» What is being asked
Go through the lines below and tally each one holding "hardly". Write only the total.

Items from a dataset:

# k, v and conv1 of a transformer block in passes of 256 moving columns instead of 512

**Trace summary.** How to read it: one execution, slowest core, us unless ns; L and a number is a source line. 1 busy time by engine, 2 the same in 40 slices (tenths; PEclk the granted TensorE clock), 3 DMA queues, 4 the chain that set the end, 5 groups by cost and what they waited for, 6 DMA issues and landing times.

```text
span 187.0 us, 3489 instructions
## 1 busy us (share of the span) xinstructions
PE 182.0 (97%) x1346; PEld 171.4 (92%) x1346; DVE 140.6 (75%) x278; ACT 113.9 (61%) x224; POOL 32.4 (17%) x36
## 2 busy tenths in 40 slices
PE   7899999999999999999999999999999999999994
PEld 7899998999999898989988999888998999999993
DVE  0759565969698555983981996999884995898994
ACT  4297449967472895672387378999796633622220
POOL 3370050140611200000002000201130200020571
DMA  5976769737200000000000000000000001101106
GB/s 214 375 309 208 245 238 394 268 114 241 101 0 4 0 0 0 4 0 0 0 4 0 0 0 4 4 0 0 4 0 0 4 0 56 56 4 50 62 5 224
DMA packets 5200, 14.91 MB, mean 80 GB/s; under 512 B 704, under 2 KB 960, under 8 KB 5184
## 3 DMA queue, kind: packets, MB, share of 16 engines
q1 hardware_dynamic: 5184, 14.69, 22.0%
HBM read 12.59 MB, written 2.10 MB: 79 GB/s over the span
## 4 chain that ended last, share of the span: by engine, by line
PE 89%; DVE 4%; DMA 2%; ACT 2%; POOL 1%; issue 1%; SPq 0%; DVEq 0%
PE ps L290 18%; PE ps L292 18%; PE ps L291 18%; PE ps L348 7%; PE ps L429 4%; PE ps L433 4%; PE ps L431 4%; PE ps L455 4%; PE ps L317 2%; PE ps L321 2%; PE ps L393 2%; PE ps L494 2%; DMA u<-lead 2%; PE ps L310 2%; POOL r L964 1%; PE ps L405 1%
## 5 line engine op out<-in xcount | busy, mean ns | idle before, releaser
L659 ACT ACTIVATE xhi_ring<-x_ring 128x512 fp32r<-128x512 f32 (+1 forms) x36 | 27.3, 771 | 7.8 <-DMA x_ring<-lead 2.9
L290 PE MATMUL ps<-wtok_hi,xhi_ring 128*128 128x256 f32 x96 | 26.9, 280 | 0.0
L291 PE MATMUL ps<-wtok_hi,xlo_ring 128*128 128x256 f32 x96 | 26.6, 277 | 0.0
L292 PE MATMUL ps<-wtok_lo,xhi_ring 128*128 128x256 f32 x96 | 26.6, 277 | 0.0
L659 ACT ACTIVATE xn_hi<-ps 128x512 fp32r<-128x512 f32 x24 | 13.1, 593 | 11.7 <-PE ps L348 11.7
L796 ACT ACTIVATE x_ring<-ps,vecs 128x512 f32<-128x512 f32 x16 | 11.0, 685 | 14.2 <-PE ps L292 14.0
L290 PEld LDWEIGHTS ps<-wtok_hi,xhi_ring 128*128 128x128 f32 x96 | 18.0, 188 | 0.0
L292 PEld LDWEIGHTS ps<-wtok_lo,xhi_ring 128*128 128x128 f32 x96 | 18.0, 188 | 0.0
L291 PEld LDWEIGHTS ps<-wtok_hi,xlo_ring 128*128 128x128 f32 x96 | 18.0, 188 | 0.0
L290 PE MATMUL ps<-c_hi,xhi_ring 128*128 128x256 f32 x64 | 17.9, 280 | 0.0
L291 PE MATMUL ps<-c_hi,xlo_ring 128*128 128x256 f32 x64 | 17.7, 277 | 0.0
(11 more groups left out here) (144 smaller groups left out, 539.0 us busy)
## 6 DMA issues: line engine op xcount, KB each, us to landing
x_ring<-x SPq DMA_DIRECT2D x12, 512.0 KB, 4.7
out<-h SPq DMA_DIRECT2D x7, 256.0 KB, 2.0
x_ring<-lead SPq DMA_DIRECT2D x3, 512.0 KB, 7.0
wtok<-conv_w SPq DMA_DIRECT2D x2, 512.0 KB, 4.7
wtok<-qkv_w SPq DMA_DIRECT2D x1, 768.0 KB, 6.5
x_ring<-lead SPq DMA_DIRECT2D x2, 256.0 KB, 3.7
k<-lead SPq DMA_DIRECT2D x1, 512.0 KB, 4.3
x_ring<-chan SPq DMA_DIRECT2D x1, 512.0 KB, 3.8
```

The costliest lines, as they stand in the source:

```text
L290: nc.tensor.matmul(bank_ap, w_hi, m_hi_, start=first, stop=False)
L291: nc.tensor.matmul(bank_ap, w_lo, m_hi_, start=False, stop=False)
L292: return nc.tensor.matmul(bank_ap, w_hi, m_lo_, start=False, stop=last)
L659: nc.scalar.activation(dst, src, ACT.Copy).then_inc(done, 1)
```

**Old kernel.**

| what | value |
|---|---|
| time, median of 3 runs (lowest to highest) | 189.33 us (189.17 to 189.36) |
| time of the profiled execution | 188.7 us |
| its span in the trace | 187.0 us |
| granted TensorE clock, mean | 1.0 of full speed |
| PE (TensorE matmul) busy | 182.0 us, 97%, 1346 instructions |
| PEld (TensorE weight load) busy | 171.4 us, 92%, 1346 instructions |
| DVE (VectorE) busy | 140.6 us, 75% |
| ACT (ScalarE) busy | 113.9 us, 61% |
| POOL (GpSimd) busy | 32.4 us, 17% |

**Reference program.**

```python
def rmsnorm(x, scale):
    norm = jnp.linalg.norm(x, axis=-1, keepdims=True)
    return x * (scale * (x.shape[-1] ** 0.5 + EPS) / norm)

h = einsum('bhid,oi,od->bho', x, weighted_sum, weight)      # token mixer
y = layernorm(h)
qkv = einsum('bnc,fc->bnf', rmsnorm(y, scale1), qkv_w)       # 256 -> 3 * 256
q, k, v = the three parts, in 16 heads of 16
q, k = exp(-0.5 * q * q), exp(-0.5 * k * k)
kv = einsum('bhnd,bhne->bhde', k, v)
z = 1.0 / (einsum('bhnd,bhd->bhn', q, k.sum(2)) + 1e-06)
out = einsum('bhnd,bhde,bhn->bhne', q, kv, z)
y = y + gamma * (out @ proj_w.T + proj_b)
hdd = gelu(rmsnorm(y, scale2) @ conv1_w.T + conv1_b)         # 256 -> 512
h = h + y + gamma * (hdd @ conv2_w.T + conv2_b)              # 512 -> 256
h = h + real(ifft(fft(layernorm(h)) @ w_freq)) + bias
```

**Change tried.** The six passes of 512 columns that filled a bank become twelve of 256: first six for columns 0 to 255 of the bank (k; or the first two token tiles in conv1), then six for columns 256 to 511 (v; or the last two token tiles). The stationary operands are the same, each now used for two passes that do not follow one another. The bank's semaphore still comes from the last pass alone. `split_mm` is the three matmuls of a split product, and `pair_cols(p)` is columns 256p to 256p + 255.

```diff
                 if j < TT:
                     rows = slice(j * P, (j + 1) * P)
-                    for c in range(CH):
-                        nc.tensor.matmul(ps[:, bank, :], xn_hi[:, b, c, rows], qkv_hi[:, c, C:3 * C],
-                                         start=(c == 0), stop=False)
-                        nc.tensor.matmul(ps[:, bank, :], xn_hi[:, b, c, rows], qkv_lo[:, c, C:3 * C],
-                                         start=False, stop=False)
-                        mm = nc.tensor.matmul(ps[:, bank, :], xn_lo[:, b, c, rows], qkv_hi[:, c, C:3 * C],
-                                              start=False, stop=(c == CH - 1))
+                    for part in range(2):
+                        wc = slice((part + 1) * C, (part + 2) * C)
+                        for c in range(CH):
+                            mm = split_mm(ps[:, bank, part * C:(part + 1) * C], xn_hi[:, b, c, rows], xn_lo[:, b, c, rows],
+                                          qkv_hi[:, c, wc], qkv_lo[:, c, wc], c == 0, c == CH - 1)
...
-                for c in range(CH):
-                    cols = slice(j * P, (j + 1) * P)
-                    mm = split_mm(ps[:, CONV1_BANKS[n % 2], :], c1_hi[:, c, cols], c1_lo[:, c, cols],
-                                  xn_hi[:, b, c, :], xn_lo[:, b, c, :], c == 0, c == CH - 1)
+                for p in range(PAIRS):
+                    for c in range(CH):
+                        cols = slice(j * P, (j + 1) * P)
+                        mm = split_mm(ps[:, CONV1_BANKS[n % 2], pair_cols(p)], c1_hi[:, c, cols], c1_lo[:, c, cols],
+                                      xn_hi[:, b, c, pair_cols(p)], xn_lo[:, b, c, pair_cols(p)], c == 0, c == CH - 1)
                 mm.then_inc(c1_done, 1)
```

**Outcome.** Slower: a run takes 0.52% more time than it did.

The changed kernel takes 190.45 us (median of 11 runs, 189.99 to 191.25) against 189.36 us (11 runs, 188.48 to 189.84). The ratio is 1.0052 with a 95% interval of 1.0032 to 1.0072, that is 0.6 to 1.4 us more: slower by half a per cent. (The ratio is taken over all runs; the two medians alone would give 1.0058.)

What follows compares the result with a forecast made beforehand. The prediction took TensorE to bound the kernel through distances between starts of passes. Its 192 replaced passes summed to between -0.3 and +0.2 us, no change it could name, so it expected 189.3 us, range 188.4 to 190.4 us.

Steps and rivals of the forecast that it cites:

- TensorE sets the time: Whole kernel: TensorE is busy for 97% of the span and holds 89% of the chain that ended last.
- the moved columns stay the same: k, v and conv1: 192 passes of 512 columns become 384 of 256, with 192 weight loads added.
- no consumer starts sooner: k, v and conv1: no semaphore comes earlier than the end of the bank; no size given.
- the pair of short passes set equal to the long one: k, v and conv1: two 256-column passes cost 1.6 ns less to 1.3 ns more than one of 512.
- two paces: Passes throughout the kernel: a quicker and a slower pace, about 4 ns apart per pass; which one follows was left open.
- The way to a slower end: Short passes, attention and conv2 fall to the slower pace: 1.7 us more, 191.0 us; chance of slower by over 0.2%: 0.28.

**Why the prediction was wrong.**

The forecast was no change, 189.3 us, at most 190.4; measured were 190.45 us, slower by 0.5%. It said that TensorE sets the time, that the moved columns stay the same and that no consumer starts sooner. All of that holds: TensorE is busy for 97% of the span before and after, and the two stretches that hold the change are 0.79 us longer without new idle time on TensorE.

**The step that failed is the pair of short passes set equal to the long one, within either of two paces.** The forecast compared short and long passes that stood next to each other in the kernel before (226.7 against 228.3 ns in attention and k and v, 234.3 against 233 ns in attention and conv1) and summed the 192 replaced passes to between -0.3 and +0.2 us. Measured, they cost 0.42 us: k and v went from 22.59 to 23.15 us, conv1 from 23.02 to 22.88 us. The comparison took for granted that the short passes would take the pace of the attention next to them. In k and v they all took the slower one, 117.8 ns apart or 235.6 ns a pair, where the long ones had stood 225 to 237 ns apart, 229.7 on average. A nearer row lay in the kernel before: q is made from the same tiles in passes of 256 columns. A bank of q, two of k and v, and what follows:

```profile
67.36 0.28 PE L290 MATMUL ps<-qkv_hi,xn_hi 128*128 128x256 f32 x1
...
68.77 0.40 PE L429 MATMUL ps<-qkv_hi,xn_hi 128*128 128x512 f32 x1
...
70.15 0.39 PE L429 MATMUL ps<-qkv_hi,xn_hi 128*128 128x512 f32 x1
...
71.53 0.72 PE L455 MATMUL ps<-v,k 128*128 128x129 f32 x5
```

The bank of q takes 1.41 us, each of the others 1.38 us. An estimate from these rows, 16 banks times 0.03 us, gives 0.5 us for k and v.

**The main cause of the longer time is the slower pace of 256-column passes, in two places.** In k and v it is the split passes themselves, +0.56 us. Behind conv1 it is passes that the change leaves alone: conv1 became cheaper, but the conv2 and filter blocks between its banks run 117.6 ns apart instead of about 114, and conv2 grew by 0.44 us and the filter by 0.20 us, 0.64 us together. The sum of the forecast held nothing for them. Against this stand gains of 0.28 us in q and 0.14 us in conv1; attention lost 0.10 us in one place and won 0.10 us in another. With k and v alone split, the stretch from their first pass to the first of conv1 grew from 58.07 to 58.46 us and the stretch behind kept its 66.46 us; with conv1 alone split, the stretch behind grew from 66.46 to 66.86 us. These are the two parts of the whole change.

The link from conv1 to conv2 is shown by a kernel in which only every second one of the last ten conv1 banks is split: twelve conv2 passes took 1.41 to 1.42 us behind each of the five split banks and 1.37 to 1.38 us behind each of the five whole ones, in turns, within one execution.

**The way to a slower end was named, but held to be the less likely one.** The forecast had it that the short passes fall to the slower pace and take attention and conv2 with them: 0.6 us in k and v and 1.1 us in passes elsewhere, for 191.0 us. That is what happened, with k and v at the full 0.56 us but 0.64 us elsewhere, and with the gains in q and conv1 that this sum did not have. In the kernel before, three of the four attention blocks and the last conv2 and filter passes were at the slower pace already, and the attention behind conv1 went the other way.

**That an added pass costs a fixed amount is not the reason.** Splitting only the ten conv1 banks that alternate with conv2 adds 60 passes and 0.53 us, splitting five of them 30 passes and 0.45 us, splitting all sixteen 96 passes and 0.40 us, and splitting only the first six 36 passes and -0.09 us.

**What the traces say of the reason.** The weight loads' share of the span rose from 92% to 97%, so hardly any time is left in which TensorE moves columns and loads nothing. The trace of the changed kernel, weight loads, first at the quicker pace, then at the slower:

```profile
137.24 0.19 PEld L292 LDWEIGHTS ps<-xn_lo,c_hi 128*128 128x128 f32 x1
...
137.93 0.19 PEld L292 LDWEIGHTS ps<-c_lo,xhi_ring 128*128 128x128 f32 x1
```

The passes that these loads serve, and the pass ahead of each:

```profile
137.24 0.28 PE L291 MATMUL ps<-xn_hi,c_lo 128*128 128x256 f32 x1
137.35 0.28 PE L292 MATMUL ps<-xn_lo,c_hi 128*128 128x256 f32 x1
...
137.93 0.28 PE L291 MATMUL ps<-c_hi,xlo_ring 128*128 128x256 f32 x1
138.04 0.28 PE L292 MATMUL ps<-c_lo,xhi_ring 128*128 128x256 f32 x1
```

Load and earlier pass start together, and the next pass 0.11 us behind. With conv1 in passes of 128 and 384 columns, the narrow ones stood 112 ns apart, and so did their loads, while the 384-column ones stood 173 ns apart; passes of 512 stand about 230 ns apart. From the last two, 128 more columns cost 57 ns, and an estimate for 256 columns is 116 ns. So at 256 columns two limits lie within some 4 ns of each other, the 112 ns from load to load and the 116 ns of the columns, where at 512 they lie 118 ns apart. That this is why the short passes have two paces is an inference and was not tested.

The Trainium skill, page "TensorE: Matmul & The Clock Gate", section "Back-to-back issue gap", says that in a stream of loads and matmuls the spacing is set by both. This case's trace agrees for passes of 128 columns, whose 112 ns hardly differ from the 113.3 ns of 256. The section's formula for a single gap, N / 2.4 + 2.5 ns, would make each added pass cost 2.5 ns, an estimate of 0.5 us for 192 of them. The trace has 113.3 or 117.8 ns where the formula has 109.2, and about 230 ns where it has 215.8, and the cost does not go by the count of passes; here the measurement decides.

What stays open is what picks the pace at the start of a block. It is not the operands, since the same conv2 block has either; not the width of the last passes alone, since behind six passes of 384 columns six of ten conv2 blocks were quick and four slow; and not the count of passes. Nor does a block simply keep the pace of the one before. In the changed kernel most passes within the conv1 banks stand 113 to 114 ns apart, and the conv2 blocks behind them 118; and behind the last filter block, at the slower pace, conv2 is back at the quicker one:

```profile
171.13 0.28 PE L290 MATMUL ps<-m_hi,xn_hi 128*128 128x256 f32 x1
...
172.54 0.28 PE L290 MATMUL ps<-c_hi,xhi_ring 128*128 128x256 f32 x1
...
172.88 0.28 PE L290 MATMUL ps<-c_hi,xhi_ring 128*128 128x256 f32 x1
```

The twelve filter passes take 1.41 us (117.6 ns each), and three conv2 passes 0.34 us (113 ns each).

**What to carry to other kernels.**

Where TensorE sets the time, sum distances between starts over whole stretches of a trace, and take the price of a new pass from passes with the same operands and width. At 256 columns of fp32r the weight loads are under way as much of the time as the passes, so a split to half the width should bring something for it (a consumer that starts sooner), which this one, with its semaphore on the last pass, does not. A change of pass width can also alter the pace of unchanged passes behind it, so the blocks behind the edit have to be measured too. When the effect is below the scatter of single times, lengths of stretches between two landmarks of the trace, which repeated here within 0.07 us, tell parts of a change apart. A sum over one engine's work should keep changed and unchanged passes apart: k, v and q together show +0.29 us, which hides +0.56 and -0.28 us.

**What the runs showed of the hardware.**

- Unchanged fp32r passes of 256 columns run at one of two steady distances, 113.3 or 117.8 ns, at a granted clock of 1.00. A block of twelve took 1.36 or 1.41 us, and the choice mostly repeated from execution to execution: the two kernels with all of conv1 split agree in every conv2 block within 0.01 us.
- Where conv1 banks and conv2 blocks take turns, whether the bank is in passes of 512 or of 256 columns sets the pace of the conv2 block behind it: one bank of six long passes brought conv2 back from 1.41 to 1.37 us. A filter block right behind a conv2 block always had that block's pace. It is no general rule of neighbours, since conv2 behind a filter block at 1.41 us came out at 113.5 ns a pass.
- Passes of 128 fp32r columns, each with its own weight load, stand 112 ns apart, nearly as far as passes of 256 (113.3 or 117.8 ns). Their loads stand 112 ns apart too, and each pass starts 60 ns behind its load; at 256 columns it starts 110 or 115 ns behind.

» Answer for this exercise
2